* [EXERCISE DIRECTIONS]
Only one portion of the data is to be written out: from the line bearing "- Constants: XR" through the line bearing "- z_32 waits t64_out n instead of t128_out n.". Write it exactly as it appears.

* [THE DATA]

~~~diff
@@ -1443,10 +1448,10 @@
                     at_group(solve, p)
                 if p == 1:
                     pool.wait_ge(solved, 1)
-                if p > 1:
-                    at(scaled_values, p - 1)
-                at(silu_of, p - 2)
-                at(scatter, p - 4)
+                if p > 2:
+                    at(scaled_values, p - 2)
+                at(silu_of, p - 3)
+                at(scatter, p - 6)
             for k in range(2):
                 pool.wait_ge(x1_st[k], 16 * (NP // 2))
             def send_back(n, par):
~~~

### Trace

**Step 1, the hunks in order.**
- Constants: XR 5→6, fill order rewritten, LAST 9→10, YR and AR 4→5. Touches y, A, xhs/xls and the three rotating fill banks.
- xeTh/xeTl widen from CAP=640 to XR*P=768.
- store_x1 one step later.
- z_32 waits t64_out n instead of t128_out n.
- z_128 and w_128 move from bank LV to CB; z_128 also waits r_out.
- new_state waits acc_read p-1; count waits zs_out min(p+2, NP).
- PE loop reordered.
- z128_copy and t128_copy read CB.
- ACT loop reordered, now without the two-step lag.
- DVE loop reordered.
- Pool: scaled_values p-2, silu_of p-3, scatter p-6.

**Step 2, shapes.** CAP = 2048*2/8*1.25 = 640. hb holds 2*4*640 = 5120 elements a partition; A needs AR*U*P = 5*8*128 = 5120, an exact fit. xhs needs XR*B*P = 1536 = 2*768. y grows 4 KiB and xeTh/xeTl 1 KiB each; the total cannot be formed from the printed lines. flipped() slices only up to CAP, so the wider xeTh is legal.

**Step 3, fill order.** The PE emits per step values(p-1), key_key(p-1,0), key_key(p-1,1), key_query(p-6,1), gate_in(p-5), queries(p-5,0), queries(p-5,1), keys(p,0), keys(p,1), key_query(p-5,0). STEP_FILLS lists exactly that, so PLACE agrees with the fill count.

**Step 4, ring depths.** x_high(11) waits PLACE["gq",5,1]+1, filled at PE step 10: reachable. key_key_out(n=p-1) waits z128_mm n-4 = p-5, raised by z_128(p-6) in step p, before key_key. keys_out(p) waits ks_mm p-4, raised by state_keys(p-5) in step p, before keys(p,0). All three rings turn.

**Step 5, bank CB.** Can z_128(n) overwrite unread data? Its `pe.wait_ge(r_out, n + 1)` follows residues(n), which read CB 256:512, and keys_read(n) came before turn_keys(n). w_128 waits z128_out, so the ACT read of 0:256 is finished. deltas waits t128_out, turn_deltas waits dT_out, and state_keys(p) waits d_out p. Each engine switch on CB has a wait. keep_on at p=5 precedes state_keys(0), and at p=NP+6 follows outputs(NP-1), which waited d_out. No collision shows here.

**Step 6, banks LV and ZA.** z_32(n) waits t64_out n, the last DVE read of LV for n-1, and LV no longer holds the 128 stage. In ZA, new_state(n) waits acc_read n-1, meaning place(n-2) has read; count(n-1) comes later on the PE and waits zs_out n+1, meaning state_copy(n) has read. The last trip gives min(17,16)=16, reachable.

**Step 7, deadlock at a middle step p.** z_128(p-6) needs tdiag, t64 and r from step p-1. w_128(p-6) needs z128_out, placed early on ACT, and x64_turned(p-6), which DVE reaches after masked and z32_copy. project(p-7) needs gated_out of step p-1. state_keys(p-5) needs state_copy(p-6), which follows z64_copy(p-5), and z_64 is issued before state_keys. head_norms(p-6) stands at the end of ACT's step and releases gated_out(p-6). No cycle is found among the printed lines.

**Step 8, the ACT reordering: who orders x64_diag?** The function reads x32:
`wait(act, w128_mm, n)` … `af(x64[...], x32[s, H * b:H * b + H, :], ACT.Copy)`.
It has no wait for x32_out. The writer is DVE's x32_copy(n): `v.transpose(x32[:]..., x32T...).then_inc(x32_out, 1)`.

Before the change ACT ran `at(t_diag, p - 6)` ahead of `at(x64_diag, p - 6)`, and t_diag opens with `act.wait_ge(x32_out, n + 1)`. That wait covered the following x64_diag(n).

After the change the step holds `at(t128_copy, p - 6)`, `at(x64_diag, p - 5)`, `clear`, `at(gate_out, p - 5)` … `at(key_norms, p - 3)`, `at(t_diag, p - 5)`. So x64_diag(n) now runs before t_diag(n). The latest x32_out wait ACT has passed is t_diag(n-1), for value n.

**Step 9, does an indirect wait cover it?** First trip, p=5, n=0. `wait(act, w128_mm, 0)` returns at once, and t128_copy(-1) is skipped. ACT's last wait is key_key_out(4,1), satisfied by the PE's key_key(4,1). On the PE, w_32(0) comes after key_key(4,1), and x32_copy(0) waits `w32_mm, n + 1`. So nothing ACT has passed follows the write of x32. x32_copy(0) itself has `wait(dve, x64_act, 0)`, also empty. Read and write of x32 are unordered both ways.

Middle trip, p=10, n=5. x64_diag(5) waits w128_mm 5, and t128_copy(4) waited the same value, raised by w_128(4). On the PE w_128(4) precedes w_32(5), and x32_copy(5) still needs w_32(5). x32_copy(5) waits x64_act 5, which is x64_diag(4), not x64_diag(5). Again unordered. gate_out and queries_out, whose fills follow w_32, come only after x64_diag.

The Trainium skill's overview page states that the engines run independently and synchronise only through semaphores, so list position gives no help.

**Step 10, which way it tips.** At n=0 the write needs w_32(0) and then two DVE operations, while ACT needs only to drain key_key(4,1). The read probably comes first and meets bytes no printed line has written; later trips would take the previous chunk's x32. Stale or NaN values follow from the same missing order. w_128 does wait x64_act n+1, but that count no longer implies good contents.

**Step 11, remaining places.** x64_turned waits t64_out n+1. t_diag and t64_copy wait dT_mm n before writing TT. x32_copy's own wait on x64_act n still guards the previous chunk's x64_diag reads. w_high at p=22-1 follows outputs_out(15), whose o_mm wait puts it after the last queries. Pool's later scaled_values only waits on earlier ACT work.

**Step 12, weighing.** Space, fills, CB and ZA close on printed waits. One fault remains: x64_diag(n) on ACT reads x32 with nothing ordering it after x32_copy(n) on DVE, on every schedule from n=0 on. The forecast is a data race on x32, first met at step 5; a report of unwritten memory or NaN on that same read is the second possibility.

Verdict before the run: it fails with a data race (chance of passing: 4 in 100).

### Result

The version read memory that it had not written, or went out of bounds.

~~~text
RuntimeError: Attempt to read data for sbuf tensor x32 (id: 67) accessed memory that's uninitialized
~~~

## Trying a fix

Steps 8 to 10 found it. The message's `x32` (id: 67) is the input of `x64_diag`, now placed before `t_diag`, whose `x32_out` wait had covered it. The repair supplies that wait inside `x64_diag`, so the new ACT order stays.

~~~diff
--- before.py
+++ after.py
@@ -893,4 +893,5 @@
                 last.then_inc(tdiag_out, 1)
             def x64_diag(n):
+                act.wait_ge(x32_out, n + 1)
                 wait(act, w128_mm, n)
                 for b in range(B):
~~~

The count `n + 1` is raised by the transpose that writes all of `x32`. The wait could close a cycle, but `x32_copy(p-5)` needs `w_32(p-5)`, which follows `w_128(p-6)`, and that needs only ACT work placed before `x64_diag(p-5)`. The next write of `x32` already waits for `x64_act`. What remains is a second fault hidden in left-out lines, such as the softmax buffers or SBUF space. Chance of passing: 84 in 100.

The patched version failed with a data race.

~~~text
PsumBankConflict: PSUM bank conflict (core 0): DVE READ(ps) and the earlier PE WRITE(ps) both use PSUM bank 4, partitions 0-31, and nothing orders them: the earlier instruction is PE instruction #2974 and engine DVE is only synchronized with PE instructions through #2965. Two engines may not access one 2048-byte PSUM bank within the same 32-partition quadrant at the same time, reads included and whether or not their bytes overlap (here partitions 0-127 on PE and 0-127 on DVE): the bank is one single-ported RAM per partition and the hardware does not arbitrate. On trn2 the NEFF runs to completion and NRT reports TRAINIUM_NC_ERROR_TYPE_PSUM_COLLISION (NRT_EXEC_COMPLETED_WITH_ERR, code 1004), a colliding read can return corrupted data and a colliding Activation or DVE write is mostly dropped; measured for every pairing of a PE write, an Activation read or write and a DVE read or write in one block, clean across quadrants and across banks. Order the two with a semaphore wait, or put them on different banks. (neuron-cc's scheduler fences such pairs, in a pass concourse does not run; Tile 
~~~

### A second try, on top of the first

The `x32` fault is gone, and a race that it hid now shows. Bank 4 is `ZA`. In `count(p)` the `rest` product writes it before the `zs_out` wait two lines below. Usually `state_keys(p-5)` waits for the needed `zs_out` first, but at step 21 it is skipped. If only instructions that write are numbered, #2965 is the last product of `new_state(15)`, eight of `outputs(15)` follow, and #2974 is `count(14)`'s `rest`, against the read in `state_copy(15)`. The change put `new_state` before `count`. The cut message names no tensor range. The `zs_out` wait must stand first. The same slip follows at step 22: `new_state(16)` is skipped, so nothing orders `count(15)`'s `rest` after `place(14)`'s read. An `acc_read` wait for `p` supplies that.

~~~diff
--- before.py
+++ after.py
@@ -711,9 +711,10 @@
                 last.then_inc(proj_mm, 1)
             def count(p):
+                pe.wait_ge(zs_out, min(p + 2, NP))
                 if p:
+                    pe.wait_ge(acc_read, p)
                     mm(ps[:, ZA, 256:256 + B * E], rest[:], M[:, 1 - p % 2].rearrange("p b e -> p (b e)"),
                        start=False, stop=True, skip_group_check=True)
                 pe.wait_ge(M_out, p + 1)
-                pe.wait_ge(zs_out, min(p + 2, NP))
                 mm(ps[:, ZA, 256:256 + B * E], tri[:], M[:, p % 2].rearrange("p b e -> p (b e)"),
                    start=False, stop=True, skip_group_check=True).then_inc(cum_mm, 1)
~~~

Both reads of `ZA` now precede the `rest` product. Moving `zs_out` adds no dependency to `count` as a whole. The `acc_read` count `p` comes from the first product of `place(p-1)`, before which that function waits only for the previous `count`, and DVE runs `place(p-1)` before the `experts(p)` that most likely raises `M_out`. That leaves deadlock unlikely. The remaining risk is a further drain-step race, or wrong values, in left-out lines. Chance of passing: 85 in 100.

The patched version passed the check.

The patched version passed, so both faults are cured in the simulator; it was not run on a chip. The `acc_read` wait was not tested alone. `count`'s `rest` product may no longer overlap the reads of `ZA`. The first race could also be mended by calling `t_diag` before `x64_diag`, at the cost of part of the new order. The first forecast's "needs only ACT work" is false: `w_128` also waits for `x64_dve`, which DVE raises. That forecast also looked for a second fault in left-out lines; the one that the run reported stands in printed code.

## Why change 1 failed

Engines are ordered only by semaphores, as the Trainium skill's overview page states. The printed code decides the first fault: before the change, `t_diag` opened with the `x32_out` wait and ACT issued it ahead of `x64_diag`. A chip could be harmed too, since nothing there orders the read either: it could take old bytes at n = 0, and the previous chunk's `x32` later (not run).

* [EXERCISE RESPONSE]
- Constants: XR 5→6, fill order rewritten, LAST 9→10, YR and AR 4→5. Touches y, A, xhs/xls and the three rotating fill banks.
- xeTh/xeTl widen from CAP=640 to XR*P=768.
- store_x1 one step later.
- z_32 waits t64_out n instead of t128_out n.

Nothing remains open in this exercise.